MDBU

Clinical data
- Other names: MDBU; 3,4-Methylenedioxy-N-butylamphetamine; N-Butyl-MDA
- Routes of administration: Oral
- ATC code: None;

Pharmacokinetic data
- Duration of action: Unknown

Identifiers
- IUPAC name N-[1-(2H-1,3-benzodioxol-5-yl)propan-2-yl]butan-1-amine;
- CAS Number: 74698-38-7;
- PubChem CID: 16206440;
- ChemSpider: 17334605;
- UNII: 934E9JU8H5;
- CompTox Dashboard (EPA): DTXSID40583322 ;

Chemical and physical data
- Formula: C_{14}H_{21}NO_{2}
- Molar mass: 235.327 g·mol^{−1}
- 3D model (JSmol): Interactive image;
- SMILES C1=C2C(=CC=C1CC(C)NCCCC)OCO2;
- InChI InChI=1S/C14H21NO2/c1-3-4-7-15-11(2)8-12-5-6-13-14(9-12)17-10-16-13/h5-6,9,11,15H,3-4,7-8,10H2,1-2H3; Key:RDXVRDCQDITVDV-UHFFFAOYSA-N;

= Methylenedioxybutylamphetamine =

MDBU, also known as 3,4-methylenedioxy-N-butylamphetamine or as N-butyl-MDA, is a lesser-known drug.
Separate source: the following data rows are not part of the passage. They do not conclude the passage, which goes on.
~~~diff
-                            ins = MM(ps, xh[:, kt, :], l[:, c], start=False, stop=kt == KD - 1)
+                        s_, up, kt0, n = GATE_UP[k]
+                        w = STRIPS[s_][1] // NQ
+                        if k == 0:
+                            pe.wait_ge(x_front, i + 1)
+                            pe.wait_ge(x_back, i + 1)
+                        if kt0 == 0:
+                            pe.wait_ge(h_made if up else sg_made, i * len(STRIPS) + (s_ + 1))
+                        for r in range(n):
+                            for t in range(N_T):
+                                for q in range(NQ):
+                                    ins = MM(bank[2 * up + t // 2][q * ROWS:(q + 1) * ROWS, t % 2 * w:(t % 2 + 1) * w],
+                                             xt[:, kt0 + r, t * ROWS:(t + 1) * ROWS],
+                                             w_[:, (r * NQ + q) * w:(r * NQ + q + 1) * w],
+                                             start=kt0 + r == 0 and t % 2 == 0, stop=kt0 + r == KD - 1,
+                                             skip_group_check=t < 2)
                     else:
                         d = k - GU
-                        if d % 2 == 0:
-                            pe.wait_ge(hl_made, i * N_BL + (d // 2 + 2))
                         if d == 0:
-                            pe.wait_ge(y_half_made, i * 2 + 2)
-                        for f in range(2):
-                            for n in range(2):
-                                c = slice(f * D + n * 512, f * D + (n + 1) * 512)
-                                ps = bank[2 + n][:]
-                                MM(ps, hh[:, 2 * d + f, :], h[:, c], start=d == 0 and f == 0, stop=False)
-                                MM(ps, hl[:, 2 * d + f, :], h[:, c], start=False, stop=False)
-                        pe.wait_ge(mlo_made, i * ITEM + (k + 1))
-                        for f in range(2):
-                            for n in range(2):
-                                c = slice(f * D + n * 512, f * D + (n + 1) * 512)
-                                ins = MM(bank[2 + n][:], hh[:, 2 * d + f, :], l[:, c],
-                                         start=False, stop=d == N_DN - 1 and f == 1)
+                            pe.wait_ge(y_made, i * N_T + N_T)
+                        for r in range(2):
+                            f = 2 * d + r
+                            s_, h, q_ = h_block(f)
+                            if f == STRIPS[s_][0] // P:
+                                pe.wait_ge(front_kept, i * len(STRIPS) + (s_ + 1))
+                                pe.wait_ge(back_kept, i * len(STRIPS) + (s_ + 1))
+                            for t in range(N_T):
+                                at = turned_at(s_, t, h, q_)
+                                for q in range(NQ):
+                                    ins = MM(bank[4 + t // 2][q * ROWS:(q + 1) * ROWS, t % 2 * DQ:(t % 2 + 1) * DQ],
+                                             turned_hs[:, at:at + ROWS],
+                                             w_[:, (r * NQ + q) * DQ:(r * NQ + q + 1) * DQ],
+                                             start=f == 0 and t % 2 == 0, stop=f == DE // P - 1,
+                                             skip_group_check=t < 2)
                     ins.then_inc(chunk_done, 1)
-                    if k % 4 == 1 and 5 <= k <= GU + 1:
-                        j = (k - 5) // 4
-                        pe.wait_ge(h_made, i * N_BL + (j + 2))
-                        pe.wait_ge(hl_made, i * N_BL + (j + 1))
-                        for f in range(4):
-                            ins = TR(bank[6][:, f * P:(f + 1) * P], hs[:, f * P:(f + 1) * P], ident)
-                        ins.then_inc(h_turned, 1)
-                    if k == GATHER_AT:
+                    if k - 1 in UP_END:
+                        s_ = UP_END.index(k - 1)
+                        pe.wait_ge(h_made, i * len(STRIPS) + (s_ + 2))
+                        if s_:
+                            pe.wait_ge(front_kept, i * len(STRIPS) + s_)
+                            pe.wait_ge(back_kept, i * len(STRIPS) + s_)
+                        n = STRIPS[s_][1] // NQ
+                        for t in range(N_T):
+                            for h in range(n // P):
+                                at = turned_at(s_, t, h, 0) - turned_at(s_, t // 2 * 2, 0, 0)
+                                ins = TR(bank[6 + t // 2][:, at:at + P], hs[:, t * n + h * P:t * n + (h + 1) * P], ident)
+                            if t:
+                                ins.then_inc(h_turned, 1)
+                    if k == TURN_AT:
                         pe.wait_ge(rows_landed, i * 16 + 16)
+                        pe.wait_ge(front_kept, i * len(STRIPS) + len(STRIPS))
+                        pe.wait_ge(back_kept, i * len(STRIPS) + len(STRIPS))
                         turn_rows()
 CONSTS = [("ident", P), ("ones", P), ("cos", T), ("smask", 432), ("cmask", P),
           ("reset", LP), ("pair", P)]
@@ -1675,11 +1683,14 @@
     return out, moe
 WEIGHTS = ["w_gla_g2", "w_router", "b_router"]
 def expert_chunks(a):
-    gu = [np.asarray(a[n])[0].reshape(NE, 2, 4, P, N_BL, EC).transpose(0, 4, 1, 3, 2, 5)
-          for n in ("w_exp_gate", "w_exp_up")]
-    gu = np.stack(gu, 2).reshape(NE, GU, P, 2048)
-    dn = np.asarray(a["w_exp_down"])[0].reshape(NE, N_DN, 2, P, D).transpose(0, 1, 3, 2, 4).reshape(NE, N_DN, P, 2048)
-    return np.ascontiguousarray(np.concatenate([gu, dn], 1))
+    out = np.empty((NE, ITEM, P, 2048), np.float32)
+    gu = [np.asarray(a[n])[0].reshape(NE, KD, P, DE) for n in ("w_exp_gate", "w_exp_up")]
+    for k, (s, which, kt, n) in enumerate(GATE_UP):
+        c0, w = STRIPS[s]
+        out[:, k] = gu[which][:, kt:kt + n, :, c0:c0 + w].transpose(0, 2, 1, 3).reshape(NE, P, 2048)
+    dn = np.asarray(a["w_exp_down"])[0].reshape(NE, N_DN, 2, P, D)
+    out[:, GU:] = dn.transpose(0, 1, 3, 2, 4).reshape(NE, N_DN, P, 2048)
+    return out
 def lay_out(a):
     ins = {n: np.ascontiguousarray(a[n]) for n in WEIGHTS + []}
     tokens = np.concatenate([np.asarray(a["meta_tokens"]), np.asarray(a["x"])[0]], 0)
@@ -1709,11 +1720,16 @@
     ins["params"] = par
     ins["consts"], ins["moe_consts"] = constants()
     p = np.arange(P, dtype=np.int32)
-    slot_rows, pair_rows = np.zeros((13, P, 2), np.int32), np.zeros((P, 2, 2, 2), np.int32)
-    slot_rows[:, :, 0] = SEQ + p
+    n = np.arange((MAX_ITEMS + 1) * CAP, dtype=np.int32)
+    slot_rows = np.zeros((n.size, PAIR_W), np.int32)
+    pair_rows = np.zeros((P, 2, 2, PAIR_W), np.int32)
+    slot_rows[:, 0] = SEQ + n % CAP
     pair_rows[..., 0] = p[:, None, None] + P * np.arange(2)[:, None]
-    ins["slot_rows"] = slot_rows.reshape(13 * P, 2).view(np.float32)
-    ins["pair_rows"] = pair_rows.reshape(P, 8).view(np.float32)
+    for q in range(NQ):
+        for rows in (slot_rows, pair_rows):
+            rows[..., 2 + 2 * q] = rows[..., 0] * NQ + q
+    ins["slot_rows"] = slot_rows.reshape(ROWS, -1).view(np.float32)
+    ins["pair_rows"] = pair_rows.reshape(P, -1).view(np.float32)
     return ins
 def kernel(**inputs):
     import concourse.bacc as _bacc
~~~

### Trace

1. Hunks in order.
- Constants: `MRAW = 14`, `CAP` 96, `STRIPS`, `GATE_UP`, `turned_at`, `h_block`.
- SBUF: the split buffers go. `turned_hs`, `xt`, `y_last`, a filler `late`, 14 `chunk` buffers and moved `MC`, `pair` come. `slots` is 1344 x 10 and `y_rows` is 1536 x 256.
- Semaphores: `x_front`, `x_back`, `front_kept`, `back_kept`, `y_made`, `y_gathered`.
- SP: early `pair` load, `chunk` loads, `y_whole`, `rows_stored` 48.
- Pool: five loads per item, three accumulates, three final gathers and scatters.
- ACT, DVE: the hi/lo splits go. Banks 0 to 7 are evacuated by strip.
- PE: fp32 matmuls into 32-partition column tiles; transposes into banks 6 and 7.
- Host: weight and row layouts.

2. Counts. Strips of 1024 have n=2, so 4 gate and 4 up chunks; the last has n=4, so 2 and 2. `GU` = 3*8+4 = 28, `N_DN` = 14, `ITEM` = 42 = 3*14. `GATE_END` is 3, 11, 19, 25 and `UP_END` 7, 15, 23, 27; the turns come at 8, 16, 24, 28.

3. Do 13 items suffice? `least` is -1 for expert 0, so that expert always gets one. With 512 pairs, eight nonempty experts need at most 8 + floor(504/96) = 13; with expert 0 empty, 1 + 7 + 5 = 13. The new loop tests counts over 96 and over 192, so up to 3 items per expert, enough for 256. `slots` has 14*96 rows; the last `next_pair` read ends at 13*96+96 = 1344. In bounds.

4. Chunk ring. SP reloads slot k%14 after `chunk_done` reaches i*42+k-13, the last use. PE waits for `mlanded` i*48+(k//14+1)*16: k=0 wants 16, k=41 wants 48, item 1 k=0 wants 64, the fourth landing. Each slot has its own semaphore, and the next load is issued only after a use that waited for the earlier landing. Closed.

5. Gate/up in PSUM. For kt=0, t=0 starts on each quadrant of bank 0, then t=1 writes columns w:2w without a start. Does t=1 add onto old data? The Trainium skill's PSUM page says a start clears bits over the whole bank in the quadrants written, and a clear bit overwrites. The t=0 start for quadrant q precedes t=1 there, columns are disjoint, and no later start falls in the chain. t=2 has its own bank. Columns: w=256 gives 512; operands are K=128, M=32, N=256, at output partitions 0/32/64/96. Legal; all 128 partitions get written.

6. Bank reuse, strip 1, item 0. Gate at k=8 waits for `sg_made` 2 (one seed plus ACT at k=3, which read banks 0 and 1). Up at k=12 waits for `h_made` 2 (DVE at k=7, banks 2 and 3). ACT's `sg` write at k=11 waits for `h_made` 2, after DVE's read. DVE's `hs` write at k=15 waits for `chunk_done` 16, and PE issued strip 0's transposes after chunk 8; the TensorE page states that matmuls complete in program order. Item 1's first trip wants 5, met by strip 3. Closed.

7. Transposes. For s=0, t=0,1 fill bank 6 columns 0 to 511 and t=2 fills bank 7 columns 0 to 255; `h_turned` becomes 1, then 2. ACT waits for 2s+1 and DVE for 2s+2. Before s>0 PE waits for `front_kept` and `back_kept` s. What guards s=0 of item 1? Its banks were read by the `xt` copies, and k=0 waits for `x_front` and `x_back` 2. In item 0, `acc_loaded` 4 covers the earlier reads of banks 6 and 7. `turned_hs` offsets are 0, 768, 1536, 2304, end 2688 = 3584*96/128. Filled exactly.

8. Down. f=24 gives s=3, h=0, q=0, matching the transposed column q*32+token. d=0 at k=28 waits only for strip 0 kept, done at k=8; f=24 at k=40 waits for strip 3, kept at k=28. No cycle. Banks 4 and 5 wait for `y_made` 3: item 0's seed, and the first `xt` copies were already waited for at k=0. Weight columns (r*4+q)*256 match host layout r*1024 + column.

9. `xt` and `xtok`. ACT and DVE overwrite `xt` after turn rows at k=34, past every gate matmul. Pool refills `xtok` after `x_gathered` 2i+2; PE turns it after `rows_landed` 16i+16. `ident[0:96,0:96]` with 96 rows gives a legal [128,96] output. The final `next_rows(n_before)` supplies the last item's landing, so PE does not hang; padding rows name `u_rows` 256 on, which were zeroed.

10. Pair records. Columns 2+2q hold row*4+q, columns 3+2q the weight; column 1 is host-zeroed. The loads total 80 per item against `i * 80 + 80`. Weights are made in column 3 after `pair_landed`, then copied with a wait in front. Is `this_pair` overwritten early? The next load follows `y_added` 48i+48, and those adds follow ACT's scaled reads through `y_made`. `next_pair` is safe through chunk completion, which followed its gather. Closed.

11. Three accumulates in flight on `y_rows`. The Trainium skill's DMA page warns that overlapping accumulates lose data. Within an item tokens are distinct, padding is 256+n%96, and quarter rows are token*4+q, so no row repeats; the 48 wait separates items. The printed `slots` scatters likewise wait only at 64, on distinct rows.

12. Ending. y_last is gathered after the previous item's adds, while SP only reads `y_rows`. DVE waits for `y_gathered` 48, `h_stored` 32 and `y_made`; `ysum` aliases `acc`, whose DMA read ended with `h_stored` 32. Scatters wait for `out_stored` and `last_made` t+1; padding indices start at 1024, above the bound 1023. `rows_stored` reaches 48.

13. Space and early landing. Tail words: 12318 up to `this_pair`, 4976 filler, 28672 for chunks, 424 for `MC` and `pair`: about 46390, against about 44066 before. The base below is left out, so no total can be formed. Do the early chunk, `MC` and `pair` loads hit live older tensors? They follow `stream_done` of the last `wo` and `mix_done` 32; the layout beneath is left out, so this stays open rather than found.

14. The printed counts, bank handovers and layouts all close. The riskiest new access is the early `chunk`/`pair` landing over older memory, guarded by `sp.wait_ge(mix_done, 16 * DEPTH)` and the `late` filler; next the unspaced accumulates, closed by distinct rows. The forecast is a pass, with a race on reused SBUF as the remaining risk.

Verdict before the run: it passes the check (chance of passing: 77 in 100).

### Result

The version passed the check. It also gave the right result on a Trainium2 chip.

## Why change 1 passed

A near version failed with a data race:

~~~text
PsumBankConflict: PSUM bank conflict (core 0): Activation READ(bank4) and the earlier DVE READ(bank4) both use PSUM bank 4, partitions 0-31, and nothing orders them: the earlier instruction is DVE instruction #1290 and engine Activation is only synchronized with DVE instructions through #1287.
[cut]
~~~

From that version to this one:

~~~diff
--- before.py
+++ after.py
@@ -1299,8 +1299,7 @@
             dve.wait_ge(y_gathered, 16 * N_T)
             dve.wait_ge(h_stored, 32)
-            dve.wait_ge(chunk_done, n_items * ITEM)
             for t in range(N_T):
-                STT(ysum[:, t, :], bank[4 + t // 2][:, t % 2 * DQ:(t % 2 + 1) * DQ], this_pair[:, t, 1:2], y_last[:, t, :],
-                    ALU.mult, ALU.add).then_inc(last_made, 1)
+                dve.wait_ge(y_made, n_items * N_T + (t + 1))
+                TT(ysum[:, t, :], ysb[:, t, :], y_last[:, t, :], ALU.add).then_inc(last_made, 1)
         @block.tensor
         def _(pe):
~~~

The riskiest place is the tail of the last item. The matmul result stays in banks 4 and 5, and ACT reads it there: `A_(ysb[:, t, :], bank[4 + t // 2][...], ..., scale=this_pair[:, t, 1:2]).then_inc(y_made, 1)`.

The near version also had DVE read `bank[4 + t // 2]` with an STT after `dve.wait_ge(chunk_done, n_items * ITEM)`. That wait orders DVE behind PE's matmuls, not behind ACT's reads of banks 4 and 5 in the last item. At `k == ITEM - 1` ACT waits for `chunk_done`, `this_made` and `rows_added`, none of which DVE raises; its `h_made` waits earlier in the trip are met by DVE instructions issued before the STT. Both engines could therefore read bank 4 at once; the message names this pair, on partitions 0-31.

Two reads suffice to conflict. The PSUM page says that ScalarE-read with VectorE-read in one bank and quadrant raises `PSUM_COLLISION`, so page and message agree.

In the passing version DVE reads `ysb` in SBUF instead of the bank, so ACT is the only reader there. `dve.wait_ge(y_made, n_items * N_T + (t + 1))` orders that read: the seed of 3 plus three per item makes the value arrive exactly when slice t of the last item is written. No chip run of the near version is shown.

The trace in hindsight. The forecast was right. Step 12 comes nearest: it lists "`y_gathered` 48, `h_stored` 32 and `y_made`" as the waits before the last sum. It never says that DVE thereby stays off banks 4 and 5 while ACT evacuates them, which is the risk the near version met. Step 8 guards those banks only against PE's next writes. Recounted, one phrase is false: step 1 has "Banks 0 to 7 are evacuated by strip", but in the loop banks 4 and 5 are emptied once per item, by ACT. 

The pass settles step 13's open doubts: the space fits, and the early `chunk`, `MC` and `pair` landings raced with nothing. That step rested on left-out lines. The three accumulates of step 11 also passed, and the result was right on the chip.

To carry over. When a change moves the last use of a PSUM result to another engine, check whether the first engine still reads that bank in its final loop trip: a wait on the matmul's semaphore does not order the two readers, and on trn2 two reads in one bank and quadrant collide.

It is the N-butyl derivative of 3,4-methylenedioxyamphetamine (MDA).

==Use and effects==
In his book PiHKAL (Phenethylamines I Have Known and Loved), Alexander Shulgin lists MDBU's minimum dose as 40 mg orally and its duration as unknown. MDBU produced few to no effects at tested doses.

==Chemistry==
===Synthesis===
The chemical synthesis of MDBU has been described.